Segment Open

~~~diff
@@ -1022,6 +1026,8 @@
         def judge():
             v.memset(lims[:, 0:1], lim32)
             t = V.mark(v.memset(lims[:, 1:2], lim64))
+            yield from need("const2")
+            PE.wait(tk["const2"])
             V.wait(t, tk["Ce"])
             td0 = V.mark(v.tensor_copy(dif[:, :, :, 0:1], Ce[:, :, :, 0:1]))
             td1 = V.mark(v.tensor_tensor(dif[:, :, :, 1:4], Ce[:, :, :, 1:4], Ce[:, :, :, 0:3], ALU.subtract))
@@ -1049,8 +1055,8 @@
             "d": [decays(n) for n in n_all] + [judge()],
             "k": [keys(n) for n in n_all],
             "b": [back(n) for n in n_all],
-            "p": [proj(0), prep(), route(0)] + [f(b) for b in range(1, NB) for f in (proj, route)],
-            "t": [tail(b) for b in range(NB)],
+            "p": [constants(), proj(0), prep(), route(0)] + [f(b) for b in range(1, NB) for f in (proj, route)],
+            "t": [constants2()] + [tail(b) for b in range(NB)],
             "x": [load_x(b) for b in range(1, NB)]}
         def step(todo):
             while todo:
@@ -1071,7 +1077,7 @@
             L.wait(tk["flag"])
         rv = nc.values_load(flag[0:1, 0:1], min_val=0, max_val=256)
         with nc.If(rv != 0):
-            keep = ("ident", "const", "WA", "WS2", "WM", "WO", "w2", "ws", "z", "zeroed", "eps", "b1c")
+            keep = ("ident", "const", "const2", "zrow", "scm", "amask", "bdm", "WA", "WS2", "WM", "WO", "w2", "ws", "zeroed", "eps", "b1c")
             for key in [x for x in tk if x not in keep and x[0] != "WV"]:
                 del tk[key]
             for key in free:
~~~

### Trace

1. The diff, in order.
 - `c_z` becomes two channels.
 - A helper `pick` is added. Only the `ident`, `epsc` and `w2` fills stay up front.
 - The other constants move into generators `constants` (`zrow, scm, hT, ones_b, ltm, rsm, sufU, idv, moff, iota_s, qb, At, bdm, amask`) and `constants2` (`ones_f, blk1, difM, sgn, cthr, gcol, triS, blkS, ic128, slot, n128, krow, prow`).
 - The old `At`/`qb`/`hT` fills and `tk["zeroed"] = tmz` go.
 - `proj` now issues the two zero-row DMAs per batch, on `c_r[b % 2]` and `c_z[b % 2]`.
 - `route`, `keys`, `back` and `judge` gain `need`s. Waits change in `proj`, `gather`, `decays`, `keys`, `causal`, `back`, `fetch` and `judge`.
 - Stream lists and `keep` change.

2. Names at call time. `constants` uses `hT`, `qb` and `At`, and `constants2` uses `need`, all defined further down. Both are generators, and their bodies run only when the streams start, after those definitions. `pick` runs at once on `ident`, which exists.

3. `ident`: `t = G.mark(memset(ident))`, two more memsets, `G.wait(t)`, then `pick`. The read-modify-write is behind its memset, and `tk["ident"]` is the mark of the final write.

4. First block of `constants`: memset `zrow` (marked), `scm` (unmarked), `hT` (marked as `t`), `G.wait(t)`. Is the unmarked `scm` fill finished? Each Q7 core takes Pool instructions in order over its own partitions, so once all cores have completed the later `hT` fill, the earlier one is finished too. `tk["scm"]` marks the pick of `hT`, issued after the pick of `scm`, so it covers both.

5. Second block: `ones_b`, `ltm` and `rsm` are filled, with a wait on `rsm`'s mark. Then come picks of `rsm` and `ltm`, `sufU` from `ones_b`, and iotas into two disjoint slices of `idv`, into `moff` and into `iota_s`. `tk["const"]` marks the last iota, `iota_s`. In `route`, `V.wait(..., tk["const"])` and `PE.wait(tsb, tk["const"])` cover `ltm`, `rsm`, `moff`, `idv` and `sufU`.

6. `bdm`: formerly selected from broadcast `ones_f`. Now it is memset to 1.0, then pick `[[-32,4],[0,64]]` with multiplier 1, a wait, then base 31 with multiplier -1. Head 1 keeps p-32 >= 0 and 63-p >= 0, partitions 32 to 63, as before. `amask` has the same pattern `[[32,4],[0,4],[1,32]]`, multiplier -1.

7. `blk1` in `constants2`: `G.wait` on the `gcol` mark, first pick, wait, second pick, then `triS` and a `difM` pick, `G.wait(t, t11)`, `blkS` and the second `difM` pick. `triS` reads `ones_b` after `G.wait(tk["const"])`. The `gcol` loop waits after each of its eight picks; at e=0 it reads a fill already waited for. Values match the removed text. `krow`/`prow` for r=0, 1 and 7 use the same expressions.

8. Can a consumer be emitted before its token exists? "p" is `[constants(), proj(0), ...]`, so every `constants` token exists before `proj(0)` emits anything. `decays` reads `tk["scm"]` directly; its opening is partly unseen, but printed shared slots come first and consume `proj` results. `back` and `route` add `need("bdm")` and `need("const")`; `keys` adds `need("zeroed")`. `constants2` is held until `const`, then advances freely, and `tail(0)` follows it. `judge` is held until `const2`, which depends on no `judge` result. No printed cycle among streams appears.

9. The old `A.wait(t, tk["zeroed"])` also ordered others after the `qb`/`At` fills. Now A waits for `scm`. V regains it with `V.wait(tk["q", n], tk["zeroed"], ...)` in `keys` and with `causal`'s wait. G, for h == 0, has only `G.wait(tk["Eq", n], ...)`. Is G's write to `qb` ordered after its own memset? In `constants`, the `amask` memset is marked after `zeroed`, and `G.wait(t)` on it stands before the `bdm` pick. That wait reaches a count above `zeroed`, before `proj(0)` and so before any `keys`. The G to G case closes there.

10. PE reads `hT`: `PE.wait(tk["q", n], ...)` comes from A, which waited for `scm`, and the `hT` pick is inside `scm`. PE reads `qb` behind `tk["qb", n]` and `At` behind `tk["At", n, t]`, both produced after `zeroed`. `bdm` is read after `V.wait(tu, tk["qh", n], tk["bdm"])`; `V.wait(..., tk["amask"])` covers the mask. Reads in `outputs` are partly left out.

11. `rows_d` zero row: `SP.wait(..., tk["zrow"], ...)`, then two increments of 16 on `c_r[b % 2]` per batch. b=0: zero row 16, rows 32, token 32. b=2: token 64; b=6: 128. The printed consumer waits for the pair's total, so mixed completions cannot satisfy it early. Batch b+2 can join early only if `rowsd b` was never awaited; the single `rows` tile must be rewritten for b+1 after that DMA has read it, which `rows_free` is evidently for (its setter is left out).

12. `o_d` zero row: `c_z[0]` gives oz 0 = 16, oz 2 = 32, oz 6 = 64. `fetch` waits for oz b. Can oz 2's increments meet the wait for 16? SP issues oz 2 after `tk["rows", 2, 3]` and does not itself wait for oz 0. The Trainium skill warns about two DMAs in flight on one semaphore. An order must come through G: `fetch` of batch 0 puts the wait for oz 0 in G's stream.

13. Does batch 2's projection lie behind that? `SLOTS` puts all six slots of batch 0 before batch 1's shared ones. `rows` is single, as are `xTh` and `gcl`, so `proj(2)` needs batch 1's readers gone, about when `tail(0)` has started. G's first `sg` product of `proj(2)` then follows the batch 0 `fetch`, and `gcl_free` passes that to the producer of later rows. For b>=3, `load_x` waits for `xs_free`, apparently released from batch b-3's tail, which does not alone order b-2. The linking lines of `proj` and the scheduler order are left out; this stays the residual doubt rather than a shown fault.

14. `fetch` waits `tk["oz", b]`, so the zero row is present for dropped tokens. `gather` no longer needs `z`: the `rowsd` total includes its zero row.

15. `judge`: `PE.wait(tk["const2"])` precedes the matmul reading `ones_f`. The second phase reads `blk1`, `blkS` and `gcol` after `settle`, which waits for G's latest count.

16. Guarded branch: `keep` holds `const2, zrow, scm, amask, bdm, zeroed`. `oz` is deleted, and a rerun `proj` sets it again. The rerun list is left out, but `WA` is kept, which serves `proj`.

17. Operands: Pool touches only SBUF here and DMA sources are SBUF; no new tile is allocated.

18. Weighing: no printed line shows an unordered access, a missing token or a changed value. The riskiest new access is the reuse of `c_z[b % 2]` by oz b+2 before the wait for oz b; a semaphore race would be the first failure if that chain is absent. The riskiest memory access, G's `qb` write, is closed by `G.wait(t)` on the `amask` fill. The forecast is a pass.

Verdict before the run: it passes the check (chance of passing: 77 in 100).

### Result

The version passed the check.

Segment Closed

§ **Exercise**
Output, from the data above, the lines from the line with "the same expressions." to the line with "8. Can a consumer" exactly as they stand, both ends included and nothing else.

§ **Output for this exercise**
7. `blk1` in `constants2`: `G.wait` on the `gcol` mark, first pick, wait, second pick, then `triS` and a `difM` pick, `G.wait(t, t11)`, `blkS` and the second `difM` pick. `triS` reads `ones_b` after `G.wait(tk["const"])`. The `gcol` loop waits after each of its eight picks; at e=0 it reads a fill already waited for. Values match the removed text. `krow`/`prow` for r=0, 1 and 7 use the same expressions.

8. Can a consumer be emitted before its token exists? "p" is `[constants(), proj(0), ...]`, so every `constants` token exists before `proj(0)` emits anything. `decays` reads `tk["scm"]` directly; its opening is partly unseen, but printed shared slots come first and consume `proj` results. `back` and `route` add `need("bdm")` and `need("const")`; `keys` adds `need("zeroed")`. `constants2` is held until `const`, then advances freely, and `tail(0)` follows it. `judge` is held until `const2`, which depends on no `judge` result. No printed cycle among streams appears.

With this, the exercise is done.